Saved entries
[Start of Attachment]
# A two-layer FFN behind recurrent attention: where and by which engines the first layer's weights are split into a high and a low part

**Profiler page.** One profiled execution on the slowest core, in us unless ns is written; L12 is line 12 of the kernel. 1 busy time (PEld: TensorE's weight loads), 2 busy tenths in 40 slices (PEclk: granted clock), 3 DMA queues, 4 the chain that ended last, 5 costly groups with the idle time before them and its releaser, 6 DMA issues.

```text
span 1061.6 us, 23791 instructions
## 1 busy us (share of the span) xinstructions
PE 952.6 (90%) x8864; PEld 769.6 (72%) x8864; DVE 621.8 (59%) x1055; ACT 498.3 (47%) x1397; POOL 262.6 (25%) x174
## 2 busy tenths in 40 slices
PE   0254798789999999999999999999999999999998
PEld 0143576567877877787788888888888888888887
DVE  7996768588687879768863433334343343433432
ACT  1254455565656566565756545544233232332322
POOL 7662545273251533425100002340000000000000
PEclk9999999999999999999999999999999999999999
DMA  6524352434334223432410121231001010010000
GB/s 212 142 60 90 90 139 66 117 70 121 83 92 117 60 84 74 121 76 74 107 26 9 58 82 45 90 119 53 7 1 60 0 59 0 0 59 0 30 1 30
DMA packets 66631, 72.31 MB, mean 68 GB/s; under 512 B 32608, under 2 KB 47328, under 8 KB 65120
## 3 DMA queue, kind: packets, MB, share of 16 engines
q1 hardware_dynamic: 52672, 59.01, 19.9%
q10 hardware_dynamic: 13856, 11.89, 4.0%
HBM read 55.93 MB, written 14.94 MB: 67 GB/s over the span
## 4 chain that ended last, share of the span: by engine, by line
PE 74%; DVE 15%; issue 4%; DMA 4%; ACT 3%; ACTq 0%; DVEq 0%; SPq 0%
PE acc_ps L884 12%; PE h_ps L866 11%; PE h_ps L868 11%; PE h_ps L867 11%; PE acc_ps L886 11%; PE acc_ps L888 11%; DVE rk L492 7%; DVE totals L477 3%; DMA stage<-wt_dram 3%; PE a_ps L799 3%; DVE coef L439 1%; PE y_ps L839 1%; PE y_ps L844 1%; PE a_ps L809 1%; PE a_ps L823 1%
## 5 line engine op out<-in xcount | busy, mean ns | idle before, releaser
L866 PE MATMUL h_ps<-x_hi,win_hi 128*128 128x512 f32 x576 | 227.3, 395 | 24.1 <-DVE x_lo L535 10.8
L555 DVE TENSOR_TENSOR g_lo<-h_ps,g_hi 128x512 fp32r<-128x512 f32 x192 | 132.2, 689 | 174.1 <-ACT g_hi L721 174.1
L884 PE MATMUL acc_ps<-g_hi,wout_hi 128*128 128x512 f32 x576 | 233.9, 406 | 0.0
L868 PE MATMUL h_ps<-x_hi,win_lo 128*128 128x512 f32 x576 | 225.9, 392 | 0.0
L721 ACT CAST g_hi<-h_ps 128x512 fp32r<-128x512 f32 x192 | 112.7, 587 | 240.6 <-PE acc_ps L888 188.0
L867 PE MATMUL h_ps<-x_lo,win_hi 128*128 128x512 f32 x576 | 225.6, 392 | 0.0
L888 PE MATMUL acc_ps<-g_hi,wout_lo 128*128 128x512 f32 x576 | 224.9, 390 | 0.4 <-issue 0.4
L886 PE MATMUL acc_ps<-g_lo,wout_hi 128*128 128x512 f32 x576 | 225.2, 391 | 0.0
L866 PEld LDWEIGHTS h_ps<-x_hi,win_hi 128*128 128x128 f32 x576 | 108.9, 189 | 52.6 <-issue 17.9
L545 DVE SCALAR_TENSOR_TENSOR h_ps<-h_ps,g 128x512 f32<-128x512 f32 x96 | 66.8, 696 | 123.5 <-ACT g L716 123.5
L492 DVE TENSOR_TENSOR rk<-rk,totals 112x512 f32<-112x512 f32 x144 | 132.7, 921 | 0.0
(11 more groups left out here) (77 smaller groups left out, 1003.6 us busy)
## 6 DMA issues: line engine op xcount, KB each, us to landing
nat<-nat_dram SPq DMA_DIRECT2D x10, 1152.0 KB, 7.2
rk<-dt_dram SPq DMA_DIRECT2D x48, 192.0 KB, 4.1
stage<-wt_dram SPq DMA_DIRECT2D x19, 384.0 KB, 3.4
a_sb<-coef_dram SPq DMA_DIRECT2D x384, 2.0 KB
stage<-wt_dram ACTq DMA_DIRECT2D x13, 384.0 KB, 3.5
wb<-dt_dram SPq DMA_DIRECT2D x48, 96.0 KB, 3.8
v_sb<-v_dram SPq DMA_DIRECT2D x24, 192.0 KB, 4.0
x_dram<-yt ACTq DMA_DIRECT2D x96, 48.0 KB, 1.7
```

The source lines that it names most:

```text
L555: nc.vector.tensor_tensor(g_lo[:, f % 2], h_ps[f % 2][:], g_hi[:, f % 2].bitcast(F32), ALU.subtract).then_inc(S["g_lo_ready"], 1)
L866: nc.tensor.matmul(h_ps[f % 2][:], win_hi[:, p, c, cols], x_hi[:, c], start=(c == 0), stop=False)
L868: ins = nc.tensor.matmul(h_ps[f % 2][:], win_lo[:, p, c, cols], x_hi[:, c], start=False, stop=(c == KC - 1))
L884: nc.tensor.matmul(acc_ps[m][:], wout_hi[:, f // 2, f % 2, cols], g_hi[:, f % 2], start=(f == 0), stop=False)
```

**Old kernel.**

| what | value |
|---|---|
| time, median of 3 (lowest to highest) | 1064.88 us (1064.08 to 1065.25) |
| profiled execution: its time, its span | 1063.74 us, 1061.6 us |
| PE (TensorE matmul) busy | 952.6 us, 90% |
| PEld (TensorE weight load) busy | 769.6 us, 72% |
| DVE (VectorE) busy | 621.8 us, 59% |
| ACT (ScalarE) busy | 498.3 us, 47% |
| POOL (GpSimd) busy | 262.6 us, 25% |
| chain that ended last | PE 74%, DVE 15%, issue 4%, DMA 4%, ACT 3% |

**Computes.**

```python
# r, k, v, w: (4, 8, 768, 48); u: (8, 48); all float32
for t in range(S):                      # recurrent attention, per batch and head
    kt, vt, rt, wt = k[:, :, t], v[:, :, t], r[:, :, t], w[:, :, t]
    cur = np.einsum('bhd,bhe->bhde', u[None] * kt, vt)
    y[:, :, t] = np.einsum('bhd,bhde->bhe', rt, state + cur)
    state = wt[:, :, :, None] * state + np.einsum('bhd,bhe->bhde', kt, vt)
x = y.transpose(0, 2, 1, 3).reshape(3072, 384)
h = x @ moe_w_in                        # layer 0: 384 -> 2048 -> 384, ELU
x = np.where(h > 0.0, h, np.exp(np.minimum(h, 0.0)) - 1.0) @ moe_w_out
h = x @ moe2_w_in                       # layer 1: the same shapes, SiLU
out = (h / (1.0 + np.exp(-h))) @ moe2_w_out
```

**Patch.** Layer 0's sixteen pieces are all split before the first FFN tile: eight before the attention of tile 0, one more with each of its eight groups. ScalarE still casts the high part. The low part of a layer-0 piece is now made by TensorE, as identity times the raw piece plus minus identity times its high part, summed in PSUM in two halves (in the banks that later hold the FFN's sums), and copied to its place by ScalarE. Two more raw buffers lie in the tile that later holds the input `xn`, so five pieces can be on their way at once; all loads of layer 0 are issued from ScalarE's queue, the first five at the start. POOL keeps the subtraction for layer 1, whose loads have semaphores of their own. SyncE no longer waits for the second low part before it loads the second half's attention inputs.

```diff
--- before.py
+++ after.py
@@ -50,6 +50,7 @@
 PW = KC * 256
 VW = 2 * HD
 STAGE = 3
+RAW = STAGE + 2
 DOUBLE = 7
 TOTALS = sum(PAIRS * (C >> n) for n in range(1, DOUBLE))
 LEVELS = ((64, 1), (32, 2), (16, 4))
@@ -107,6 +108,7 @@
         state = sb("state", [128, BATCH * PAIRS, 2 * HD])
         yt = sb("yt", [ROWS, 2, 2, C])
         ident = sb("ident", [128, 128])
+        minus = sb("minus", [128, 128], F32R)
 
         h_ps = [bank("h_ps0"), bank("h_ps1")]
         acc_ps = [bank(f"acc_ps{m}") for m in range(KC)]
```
[End of Attachment]
■ **WHAT IS EXPECTED**
Could you return exactly the stretch of the data above that starts at the line with "to 1065.25) |" and ends at the line with "769.6 us, 72% |", both lines included?

■ **EXERCISE OUTPUT**
| time, median of 3 (lowest to highest) | 1064.88 us (1064.08 to 1065.25) |
| profiled execution: its time, its span | 1063.74 us, 1061.6 us |
| PE (TensorE matmul) busy | 952.6 us, 90% |
| PEld (TensorE weight load) busy | 769.6 us, 72% |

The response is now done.